Выясняется, к примеру, следующее: то, что друзья юного Октавиана воспринимали как слезы, вызванные горечью и замешательством от новости об убийстве Цезаря, не было проявлением каких-либо чувств — во всяком случае, престарелый император хочет убедить в этом того, кому он пишет: «я ничего не почувствовал... навалилось безразличие», за которым последовал «небывалый подъем... я понял свое предназначение». Словно для того, чтобы подчеркнуть непреодолимое расстояние между тем, что кажется, и тем, что есть на самом деле, между формальным и неформальным, между публичным и личным изложением фактов нашей жизни, Джон Уильямс перемежает эту кульминационную мини-биографию выделенными курсивом выдержками из «Деяний божественного Августа». И где же правда жизни? Для автора этого романа, чьи интересы лежат в области не только истории, но и историографии — науке о том, как пишется история, — это вопрос полон иронии.
Прочитав официальную биографию, написанную Николаем (и размышляя над официальной автобиографией), Август Уильямса сухо замечает, что «когда я читал все эти труды и писал свои слова, у меня складывалось впечатление, будто я читаю и пишу о человеке с моим именем, но совершенно чужом».
Проницательный исторический романист только выигрывает от тех сложных задач, что ставит перед ним непознаваемость. Как и лучшие произведения в жанре исторической беллетристики об античности — «Воспоминания Адриана» Маргариты Юрсенар, «Мартовские иды» Уайлдера, романы о Клавдии Грейвза, роман «Последняя капля вина», в котором Мари Рено воскрешает в памяти Афины V века, — «Август» показывает прошлое, не делая попыток воссоздать его.
Ведь попытка просто воссоздать прошлое не оставила бы места для серьезной литературной проблемы ни в «Августе», ни в других работах автора. В 1985 году, давая интервью, Уильямс описал то, в чем видел общую тему для «Стоунера» и «Августа»: «В обоих случаях я писал о системе государственного управления, о личной ответственности, о вражде и дружбе... Интриги, нацеленные на то, что-бы заполучить власть в каком-нибудь университете, такие же, как и в Римской империи, отличие только в масштабах...» Тема влияния власти (и борьбы за власть) на личность родилась из одного события, случившегося в период правления Августа, — оно захватило воображение Уильямса и побудило его приступить к созданию романа.
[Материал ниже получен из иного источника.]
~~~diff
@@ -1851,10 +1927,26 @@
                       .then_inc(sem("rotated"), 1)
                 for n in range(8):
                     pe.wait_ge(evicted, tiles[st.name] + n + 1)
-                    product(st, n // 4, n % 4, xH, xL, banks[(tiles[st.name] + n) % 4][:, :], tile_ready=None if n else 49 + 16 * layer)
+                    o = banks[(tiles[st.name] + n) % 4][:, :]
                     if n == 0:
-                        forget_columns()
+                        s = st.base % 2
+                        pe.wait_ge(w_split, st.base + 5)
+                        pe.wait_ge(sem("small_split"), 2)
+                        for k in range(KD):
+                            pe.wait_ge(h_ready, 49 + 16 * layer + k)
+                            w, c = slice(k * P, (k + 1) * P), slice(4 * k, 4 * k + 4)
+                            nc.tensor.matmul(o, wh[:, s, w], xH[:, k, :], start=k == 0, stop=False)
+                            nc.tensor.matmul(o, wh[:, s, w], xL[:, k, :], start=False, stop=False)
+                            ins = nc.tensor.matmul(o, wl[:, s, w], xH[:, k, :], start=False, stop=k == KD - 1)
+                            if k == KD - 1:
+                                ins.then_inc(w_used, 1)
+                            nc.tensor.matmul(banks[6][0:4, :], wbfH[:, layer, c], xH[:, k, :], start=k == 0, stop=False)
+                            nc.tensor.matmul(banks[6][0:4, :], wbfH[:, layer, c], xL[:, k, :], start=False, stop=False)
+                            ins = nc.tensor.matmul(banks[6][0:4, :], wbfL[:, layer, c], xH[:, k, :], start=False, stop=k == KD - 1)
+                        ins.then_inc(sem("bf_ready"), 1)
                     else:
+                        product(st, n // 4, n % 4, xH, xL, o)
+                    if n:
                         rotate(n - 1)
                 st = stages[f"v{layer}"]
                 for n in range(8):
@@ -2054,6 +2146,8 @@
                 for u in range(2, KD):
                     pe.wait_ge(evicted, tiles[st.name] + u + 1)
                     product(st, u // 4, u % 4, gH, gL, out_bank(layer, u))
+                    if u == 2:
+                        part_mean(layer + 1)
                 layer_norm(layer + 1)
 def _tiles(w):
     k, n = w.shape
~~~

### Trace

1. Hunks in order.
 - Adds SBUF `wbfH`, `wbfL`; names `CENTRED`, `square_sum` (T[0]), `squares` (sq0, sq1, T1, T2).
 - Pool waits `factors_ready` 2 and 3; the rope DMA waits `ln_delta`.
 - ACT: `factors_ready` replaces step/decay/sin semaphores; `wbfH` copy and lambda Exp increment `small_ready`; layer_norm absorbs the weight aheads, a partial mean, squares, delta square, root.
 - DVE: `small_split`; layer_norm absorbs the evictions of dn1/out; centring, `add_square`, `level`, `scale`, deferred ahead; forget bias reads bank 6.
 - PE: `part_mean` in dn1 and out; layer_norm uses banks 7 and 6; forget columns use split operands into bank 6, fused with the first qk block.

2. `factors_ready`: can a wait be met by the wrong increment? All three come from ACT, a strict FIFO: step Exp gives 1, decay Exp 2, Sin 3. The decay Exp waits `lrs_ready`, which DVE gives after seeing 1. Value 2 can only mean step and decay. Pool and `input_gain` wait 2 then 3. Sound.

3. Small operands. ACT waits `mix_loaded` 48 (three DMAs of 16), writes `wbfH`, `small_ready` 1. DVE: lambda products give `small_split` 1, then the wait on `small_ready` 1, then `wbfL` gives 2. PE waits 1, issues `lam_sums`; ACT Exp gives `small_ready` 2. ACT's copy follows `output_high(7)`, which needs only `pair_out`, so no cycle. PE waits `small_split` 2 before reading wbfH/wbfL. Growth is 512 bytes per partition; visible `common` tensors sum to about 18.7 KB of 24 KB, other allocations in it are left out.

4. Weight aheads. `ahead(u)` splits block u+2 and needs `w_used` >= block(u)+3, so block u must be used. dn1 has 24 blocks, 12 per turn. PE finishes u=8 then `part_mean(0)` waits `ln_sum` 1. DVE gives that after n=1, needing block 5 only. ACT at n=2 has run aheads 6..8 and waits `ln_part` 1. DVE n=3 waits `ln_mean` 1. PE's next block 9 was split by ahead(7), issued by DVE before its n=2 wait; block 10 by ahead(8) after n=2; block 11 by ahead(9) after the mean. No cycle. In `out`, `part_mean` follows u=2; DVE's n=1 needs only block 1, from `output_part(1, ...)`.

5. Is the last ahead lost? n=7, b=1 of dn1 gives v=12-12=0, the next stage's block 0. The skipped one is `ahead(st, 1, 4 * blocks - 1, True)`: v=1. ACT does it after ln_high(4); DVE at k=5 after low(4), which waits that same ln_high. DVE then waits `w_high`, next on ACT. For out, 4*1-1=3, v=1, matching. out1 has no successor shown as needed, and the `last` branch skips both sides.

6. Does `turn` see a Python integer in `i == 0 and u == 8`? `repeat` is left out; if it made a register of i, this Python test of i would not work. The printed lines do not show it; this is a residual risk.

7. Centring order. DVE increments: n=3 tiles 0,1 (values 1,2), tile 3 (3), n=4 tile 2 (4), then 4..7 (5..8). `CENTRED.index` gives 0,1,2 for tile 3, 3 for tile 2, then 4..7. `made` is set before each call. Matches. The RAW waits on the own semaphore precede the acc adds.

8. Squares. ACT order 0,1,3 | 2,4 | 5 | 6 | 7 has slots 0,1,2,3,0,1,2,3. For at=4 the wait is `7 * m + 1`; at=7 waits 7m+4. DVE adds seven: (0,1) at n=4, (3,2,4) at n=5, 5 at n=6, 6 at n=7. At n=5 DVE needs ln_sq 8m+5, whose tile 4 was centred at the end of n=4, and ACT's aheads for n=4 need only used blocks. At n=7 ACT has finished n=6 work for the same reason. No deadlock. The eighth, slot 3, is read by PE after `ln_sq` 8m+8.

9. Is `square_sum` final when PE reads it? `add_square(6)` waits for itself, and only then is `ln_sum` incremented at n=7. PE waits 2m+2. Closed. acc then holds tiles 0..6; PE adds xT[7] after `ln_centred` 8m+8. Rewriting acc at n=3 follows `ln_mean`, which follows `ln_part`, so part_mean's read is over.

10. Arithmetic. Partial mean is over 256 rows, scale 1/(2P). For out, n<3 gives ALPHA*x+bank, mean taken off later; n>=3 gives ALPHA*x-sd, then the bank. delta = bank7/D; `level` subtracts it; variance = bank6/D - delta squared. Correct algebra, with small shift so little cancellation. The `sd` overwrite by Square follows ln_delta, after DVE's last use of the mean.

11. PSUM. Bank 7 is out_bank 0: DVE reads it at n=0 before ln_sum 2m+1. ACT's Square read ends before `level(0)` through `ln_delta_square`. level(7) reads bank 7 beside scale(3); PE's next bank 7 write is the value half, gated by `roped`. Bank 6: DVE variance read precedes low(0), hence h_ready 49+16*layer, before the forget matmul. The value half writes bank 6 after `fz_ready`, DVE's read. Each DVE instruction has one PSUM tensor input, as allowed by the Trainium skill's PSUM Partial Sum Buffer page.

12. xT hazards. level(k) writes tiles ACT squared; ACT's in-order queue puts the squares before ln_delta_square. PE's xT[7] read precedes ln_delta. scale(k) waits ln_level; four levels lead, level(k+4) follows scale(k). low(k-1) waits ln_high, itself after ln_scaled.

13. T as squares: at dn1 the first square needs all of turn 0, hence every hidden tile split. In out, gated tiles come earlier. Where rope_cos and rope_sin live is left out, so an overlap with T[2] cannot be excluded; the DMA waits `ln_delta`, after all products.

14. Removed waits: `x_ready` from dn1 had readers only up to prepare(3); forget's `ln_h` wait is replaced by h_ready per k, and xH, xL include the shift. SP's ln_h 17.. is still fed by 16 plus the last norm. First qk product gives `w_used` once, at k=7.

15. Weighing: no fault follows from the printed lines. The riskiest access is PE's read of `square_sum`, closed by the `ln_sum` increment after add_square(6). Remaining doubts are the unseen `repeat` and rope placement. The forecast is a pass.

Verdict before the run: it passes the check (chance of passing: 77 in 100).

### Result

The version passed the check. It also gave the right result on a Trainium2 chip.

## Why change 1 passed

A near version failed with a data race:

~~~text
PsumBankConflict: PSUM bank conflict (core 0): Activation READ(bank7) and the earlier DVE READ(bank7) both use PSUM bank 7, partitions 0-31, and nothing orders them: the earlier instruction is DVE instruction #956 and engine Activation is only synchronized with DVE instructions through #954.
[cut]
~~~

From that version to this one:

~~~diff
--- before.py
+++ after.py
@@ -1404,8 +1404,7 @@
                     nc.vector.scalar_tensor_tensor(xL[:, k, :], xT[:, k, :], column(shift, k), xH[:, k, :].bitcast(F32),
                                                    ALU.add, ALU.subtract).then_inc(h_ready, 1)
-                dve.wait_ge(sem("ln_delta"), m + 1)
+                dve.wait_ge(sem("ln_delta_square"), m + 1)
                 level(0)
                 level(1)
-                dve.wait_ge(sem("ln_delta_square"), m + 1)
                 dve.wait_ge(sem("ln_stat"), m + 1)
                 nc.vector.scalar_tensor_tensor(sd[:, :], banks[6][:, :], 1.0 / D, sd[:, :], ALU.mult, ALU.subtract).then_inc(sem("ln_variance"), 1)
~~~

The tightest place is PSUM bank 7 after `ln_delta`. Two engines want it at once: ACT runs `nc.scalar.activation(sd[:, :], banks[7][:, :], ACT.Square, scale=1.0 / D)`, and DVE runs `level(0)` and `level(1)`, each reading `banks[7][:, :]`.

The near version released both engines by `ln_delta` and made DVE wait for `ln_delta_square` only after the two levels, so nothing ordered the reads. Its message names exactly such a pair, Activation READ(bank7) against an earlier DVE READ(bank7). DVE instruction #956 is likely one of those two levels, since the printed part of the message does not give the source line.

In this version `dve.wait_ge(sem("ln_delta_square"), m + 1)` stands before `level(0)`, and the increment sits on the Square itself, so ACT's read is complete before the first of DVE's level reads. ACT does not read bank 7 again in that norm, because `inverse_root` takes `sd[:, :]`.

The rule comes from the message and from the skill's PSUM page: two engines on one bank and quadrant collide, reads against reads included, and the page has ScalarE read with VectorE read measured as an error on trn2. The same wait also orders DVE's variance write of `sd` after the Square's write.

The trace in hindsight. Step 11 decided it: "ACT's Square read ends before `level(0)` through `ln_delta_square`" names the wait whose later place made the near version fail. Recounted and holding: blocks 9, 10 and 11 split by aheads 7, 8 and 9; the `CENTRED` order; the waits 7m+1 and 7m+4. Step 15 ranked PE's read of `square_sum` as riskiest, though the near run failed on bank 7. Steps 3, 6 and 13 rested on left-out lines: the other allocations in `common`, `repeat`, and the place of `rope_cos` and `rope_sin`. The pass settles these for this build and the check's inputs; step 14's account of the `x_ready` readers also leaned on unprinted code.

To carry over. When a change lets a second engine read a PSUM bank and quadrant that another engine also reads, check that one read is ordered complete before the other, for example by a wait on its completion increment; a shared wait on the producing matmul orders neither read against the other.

Вскоре после выхода в свет «Батчерз Кроссинг» автор впервые услышал историю разрушительного скандала, который погубил и империю, и семью императора. Во втором году до Рождества Христова императора вынудили отправить Юлию, любимую дочь и единственного ребенка, в ссылку на крохотный островок под названием Пандатерия. Одним из обвинений было прелюбодеяние — нарушение строгого нравственного законодательства, введенного ее отцом, как элемента кампании по возрождению старых римских норм морали в его новом государстве. К этому моменту дочь императора, пойманная в ловушку брака с ненавистным Тиберием, прославилась своими любовными похождениями, которые вызывали всеобщее возмущение. А еще ее обвиняли в государственной измене: существуют четкие указания на то, что мужчины, которых она выбирала себе в любовники, являлись участниками заговора, имевшего целью убийство Тиберия.
В этой истории о пылкой женщине, ставшей жертвой губительного конфликта страсти и обязательств, Джон Уильямс увидел захватывающую тему, то, что он называл "раздвоение между общественной необходимостью и личными желаниями и потребностями." Именно об этом размышляет на Пандатерии его Юлия, один из тончайших и самых захватывающих персонажей романа.